LMFM
- Drogheda; Ireland;
- Broadcast area: Counties Louth & Meath
- Frequencies: 95.5 MHz (Saggart) 95.8 MHz (Mount Oriel) 96.5 MHz (Athboy, Dundalk, Carlingford)

Programming
- Languages: English, Irish
- Format: AC/talk

Ownership
- Owner: News UK Broadcasting Ltd; (News UK);

History
- First air date: April 17, 1989 ^{[dubious – discuss]}

Links
- Website: lmfm.ie

= LMFM =

Radio station in Drogheda, Ireland

LMFM is an independent local radio station based in Drogheda, Ireland. In terms of listenership, It is the largest radio station in Ireland outside of Dublin and Cork broadcasting to a population in excess of 300,000 adults. Media group UTV Media, now News Broadcasting, bought the station in a deal worth about €10 million in 2005.

LMFM broadcasts on a number of frequencies, the main being either 95.8FM or 95.5FM. The station is licensed by the Broadcasting Authority of Ireland to service both Counties Louth & Meath. The station also has a strong listenership in counties Dublin, Kildare, Cavan, Monaghan and Armagh in Northern Ireland.
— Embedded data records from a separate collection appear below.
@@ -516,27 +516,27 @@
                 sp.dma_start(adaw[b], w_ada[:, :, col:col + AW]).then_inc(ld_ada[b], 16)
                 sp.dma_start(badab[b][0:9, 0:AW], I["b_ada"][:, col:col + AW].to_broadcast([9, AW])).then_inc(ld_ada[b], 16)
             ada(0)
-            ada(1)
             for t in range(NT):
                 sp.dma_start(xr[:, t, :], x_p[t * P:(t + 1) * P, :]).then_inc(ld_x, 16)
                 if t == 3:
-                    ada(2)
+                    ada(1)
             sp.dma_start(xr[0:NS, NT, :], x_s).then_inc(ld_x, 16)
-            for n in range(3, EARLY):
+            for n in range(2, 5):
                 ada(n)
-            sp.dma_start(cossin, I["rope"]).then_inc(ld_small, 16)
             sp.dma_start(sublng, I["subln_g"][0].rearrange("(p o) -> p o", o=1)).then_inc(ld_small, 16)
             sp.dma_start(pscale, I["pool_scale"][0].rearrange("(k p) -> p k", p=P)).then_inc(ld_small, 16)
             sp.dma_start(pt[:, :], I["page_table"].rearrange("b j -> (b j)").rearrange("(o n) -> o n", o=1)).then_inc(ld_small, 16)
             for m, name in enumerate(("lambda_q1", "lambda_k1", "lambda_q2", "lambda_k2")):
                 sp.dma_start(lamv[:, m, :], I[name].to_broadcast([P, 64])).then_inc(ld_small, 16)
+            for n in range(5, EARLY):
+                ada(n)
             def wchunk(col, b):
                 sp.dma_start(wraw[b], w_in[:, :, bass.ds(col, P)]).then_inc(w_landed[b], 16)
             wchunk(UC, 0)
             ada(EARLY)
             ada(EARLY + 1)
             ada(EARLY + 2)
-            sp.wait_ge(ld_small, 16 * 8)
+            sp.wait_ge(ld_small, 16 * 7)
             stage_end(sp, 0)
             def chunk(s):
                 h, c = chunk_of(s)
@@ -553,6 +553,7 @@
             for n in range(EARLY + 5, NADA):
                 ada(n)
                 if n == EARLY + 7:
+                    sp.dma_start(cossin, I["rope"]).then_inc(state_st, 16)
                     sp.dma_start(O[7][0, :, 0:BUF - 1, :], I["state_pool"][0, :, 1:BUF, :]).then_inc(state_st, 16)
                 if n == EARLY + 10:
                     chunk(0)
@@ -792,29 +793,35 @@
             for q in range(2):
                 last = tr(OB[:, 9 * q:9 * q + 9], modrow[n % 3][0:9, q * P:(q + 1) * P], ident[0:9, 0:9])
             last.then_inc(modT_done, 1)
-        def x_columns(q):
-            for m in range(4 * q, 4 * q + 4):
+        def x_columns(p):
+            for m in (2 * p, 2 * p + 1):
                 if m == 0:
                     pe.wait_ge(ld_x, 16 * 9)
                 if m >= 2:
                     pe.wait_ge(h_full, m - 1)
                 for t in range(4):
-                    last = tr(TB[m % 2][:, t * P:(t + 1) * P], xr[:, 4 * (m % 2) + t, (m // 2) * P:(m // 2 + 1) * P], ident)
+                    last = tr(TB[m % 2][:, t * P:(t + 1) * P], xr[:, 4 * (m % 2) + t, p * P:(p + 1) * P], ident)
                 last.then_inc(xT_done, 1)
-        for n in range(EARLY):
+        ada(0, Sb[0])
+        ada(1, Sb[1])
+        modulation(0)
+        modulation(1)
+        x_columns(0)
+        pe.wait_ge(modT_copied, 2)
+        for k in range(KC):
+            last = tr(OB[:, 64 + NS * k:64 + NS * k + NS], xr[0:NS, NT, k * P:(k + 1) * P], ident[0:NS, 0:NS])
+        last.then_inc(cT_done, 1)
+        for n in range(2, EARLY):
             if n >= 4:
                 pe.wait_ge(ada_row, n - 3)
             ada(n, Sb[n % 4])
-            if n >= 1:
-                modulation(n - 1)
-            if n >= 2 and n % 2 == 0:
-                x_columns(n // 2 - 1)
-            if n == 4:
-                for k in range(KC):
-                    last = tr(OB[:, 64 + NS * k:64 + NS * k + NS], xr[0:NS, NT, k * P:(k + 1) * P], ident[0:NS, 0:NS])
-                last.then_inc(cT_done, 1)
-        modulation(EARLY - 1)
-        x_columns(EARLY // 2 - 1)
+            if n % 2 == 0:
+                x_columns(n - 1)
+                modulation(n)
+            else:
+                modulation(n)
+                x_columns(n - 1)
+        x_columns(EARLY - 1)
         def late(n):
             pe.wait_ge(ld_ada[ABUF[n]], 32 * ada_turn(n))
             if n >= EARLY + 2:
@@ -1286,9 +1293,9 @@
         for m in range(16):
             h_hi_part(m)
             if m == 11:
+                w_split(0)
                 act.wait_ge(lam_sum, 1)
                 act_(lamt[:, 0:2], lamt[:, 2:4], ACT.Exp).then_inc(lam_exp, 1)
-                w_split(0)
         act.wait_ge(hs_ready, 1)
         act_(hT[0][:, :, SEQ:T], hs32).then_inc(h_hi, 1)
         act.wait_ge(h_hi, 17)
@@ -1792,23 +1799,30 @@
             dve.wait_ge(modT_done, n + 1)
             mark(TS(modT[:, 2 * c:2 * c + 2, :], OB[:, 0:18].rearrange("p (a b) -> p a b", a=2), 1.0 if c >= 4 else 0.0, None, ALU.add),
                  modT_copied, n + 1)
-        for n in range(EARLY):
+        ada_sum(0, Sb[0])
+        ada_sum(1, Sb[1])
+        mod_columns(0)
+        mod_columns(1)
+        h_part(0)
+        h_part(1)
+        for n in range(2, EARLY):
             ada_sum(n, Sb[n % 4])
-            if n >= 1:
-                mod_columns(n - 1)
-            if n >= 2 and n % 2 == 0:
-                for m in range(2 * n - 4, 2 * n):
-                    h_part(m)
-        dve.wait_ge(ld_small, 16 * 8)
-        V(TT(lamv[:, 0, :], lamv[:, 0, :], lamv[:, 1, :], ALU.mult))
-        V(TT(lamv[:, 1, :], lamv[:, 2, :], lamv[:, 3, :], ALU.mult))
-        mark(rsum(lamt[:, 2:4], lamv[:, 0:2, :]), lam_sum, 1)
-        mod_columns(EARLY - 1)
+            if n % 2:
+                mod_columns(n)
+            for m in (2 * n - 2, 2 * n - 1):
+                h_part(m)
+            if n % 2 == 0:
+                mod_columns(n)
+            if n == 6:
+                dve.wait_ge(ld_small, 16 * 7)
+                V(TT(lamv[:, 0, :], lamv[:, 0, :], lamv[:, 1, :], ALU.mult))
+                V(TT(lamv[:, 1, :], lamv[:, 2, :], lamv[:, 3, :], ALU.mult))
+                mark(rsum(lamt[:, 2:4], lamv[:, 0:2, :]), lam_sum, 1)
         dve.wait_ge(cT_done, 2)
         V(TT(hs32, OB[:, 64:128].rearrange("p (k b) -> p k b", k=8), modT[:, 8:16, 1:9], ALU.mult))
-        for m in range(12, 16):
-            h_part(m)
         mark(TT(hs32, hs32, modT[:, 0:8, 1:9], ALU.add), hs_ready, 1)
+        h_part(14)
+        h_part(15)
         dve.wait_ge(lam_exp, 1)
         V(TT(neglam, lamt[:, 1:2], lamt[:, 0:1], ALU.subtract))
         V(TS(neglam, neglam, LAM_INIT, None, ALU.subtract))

Its 95.5 MHz transmitter is notable significantly outside its franchise area, in County Dublin.

==History==
LMFM came to be in 1989 with the awarding of a legal licence to cover the Louth/Meath area. This was obtained by Peter Govern with the assistance of the late Tom Savage of Carr Communications. Independent Media Broadcasting won the licence to provide the service. Most of the on-air staff they went on to hire such as Ray Stone, Eddie Caffrey, Daire Nelson, Dermot Finglas & Michael Gerrard were DJs from the pirate days of Radio Carousel, Telstar Radio and Boyneside Radio.
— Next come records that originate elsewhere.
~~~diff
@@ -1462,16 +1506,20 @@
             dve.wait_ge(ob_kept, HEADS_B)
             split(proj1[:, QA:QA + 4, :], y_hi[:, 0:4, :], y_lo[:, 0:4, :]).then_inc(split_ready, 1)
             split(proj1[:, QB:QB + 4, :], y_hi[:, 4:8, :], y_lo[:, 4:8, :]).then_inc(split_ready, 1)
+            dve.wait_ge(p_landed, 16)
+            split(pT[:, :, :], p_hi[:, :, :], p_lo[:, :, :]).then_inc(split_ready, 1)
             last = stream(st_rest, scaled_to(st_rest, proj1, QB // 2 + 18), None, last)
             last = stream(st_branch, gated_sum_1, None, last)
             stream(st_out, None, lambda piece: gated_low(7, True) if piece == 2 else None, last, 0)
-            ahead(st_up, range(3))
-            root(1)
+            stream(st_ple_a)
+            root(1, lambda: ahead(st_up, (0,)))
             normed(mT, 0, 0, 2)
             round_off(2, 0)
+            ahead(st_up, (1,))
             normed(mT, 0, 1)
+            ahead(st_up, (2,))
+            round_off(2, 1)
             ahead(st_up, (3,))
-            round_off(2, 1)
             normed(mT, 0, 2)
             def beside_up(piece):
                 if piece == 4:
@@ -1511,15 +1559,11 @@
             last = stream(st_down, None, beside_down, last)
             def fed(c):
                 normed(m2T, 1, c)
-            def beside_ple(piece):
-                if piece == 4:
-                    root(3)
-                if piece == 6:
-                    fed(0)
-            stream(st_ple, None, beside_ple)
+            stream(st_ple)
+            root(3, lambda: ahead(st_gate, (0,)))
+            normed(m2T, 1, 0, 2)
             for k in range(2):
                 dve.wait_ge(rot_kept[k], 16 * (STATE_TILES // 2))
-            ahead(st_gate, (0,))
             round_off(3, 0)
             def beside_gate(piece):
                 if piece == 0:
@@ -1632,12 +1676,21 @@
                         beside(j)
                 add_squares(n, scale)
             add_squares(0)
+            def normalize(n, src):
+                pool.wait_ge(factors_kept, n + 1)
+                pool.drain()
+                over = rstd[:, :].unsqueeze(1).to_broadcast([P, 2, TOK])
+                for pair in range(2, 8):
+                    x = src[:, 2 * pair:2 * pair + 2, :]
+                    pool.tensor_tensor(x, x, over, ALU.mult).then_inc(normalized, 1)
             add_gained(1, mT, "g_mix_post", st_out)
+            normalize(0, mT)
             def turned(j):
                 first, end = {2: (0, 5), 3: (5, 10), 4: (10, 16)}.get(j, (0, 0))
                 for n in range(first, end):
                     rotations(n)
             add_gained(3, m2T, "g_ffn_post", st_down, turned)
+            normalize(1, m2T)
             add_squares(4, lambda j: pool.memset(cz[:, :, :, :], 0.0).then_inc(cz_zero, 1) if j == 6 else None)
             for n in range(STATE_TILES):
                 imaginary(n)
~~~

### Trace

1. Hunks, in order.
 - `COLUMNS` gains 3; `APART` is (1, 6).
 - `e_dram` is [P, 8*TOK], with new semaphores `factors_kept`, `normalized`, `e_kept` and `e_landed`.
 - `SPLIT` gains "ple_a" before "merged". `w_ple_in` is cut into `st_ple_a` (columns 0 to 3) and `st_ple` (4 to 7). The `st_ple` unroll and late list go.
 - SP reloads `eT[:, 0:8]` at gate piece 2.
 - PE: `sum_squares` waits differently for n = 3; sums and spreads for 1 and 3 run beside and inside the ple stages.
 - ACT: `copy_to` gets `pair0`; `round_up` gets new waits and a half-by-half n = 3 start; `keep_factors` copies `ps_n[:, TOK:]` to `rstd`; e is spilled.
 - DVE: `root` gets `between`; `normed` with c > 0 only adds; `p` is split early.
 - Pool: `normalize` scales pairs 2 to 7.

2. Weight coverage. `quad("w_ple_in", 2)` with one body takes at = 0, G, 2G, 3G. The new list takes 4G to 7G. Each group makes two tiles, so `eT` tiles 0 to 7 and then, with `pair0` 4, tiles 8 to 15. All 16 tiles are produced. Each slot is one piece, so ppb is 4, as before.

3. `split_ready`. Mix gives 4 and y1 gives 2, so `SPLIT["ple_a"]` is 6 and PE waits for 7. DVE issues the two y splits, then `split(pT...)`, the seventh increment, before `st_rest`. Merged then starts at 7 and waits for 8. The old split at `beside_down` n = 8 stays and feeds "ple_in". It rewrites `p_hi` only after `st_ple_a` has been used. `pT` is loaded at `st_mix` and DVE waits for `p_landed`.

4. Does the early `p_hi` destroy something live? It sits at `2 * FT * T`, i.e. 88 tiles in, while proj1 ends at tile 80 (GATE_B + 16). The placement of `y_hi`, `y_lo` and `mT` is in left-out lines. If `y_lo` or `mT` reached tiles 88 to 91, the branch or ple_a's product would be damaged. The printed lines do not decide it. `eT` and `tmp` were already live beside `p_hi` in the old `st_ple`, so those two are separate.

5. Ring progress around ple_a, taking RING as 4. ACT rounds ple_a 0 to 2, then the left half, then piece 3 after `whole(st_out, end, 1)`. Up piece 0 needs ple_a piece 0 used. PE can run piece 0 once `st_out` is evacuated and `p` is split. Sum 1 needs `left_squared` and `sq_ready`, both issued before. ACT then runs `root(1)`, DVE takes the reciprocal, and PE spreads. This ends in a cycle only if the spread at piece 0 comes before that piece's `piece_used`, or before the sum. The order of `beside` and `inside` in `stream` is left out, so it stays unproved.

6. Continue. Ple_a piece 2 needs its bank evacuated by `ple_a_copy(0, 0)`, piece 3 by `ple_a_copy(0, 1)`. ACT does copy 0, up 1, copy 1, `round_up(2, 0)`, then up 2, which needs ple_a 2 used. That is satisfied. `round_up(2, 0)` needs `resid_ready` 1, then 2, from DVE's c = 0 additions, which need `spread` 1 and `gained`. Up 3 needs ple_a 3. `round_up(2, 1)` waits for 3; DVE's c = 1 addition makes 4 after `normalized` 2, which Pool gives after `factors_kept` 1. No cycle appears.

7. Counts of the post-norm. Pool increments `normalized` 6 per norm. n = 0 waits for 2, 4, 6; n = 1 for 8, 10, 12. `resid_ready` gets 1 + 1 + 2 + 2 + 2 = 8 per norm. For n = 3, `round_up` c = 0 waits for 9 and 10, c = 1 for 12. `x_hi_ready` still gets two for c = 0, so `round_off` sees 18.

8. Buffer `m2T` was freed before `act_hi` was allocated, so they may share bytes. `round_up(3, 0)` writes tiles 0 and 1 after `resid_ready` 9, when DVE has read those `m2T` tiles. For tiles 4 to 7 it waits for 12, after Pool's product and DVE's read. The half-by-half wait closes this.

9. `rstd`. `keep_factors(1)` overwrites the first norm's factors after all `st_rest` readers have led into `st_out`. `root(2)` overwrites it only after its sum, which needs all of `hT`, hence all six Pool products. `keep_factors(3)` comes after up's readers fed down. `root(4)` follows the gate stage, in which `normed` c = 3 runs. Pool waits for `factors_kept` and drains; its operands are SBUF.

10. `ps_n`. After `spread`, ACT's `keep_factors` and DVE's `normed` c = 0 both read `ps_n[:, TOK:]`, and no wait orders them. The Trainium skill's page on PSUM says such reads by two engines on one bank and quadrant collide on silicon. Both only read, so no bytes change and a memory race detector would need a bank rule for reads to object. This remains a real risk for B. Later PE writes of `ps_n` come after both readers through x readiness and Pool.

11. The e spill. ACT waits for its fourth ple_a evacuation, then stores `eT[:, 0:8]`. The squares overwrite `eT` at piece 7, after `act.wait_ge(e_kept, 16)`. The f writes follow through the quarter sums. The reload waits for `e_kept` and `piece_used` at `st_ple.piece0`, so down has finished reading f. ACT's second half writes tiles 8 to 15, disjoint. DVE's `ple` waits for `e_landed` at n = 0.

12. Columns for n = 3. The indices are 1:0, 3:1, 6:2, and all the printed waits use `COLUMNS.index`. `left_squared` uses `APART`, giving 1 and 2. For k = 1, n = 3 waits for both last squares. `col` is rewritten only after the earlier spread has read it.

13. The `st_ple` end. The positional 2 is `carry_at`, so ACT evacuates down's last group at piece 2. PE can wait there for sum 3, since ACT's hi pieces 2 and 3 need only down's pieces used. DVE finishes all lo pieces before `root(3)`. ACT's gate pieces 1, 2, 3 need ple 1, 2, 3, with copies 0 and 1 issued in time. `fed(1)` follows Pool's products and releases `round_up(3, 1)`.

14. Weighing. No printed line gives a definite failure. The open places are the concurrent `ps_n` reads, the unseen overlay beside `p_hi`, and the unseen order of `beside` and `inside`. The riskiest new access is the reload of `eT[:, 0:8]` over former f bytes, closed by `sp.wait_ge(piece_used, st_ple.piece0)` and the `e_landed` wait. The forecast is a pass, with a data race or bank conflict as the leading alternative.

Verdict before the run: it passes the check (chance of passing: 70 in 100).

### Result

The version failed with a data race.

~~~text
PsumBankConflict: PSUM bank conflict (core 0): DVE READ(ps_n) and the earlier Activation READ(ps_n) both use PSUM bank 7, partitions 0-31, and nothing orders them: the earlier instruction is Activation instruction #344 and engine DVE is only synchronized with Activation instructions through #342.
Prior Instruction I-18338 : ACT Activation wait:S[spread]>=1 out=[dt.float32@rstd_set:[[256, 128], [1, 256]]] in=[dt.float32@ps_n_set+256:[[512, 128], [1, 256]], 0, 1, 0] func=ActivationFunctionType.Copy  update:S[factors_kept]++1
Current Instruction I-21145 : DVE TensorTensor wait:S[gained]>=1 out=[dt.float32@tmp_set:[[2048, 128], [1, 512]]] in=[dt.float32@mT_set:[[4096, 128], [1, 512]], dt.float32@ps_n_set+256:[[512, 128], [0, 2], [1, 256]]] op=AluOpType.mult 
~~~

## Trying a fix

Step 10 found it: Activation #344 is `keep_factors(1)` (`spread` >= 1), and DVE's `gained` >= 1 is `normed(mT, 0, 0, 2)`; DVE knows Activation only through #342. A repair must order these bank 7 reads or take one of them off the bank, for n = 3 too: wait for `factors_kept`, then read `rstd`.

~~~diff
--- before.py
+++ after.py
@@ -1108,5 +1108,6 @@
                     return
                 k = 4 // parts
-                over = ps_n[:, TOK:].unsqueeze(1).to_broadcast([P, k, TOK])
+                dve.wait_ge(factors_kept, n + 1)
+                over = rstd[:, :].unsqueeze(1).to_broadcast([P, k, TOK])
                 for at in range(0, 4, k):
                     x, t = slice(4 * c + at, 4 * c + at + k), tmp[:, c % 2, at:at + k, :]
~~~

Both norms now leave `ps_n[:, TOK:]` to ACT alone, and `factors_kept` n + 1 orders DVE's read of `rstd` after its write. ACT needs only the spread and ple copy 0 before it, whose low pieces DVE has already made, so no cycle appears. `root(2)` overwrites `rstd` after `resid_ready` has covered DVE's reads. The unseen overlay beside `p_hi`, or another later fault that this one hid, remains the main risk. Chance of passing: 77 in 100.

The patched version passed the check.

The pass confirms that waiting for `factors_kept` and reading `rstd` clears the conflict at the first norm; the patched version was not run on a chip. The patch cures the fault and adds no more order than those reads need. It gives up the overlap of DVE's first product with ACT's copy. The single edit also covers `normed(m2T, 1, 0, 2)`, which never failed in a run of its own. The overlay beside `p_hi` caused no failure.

In 1997 LMFM attempted to attract a larger volume of listeners in the North Dublin & East Meath area by offering an opt-out station with studios in Clonee, County Meath. The new venture was called "Fresh 95.5FM".

LMFM was successful when it reapplied to keep its current licence in 2003 and was again awarded a licence to providing a radio service to the Louth/Meath area. LMFM is currently based in purpose studios in Drogheda, County Louth.

In 2009 it was the centre of controversy when a call-in programme discussed tensions in the Drogheda taxi industry between native Irish and immigrant African drivers. Kevin Faulkner of the Drogheda Taxi Drivers' Association complained about foreign drivers who "speak little English, don't know the geography of the area, have lost their photographic ID or claim it has been stolen" and that complaints could not be pursued because "they all look much the same to the general public." This led to protests outside the station by African drivers.

==People==
- Mattie Kerrigan is an analyst with the station.
- Declan Byrne is an analyst with the station.
- Michael Reade a nationally respected journalist and broadcaster of the Michael Reade Show who died suddenly in 2024.